● **Goal of the exercise**
The required lines are those that contain "both"; pull them out of the data and copy them.

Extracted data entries
◇ ◇ ◇
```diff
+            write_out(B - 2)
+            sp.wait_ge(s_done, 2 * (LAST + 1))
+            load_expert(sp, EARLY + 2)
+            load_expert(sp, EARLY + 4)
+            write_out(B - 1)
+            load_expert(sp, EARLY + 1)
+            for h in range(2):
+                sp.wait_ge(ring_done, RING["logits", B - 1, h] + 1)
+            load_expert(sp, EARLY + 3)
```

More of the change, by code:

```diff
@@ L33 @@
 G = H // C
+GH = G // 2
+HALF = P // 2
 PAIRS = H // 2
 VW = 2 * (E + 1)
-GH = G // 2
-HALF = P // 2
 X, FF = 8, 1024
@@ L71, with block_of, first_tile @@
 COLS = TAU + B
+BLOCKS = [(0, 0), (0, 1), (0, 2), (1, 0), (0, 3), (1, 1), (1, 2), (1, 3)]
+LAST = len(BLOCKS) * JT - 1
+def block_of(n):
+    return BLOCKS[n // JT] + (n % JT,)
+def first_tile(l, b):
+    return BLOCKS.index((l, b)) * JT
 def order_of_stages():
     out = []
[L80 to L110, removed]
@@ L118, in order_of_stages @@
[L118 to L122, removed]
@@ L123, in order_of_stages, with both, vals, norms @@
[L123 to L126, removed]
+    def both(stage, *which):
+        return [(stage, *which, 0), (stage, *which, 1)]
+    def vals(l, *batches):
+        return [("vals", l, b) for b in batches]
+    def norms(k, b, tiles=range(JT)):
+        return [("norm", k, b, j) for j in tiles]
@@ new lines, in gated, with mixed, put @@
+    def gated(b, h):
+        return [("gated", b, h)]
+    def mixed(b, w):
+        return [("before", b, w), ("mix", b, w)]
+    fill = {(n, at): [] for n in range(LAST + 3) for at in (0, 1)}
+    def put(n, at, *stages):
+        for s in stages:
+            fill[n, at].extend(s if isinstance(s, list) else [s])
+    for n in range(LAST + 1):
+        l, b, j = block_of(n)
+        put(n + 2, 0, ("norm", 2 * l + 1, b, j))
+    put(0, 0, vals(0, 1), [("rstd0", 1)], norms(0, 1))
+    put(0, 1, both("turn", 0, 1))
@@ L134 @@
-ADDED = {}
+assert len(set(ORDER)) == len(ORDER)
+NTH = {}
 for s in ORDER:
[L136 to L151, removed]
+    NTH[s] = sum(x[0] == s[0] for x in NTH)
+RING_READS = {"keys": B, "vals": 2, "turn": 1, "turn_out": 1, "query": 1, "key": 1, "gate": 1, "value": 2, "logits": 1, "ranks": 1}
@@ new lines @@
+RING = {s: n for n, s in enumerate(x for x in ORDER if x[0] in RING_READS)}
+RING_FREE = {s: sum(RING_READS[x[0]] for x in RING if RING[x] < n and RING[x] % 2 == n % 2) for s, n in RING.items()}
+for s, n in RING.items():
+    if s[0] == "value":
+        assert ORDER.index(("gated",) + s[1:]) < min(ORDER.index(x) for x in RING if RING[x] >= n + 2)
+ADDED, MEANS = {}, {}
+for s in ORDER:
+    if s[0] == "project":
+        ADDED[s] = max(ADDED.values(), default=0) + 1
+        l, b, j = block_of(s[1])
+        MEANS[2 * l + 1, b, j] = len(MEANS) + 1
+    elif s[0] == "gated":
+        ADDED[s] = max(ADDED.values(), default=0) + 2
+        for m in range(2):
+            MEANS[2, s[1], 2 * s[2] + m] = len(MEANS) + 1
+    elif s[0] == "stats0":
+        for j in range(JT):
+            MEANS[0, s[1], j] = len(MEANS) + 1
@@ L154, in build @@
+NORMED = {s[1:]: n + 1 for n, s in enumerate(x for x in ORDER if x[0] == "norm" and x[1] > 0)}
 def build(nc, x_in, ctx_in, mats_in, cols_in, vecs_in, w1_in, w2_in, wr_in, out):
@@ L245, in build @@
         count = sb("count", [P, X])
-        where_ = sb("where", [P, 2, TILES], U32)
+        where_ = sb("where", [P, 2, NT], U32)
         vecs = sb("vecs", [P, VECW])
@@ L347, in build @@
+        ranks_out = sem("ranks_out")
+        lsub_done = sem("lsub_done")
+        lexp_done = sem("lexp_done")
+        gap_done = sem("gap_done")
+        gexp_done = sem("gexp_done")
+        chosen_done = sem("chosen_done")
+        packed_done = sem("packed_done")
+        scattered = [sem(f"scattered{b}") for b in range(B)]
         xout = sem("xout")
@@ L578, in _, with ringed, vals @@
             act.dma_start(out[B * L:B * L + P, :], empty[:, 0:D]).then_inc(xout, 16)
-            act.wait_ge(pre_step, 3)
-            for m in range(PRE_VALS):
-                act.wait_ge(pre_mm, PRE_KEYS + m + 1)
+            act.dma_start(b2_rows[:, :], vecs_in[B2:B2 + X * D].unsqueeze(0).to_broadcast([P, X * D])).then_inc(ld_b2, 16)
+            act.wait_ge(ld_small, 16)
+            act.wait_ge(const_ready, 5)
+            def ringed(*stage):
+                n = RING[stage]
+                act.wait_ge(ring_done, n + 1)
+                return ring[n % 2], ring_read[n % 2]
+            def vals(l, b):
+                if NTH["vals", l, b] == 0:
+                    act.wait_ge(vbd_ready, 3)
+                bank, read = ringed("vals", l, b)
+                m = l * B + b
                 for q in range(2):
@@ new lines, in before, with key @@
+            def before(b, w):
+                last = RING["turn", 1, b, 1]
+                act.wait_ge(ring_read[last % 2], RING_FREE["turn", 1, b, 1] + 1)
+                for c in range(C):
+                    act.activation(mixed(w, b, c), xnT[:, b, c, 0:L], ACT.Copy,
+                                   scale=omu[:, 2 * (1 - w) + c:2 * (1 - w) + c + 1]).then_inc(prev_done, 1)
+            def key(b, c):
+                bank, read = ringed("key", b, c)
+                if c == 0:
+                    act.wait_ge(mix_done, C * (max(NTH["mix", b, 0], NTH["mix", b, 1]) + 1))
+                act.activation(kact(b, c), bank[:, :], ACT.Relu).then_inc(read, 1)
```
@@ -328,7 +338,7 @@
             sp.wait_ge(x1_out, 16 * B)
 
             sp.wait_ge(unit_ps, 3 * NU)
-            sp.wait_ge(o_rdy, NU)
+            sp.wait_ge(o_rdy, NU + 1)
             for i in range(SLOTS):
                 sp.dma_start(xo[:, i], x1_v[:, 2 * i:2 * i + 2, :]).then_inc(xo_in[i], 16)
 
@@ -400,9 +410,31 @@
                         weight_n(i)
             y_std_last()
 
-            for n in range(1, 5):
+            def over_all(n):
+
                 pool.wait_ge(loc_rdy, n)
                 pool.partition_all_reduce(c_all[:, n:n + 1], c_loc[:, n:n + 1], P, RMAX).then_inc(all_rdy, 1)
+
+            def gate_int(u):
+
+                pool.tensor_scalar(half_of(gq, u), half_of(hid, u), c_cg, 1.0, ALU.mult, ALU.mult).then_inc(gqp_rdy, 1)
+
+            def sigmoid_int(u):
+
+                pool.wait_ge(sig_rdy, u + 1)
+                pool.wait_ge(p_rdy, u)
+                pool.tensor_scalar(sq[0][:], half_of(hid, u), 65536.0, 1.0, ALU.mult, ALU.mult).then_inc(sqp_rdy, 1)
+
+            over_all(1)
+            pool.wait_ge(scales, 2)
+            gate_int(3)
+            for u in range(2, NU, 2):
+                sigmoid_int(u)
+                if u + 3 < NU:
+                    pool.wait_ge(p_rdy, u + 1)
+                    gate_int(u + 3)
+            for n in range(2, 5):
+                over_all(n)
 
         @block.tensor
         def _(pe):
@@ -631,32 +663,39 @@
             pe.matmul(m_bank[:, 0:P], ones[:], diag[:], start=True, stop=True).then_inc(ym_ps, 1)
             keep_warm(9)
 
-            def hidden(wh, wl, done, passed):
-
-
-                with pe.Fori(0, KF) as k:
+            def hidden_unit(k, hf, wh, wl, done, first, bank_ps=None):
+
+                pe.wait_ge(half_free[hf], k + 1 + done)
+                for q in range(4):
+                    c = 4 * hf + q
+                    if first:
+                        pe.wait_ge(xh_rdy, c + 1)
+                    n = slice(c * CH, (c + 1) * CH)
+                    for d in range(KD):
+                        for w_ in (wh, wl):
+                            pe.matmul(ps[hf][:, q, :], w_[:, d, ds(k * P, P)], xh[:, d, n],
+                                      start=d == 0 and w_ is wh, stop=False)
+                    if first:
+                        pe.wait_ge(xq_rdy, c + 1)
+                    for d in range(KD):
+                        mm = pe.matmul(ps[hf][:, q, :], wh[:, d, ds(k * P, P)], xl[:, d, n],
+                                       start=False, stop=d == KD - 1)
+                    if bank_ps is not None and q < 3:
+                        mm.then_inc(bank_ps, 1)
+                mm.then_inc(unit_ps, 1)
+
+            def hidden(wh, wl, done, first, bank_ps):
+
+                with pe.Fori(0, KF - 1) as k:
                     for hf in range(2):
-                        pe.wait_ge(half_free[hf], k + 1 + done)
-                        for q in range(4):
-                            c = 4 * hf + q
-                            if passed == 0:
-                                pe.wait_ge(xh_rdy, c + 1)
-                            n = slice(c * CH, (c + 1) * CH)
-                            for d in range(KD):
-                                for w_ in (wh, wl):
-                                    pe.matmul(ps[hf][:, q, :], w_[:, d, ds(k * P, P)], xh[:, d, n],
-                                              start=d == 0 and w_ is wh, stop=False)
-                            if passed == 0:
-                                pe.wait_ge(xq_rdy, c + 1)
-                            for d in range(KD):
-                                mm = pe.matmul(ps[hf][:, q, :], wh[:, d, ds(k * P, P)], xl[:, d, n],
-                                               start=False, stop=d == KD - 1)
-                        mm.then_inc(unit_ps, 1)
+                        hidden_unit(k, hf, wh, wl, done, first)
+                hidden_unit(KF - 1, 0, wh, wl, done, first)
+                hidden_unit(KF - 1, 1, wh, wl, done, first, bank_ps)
◇ ◇ ◇
● **Your response**
@@ L123, in order_of_stages, with both, vals, norms @@
+    def both(stage, *which):
+    put(0, 1, both("turn", 0, 1))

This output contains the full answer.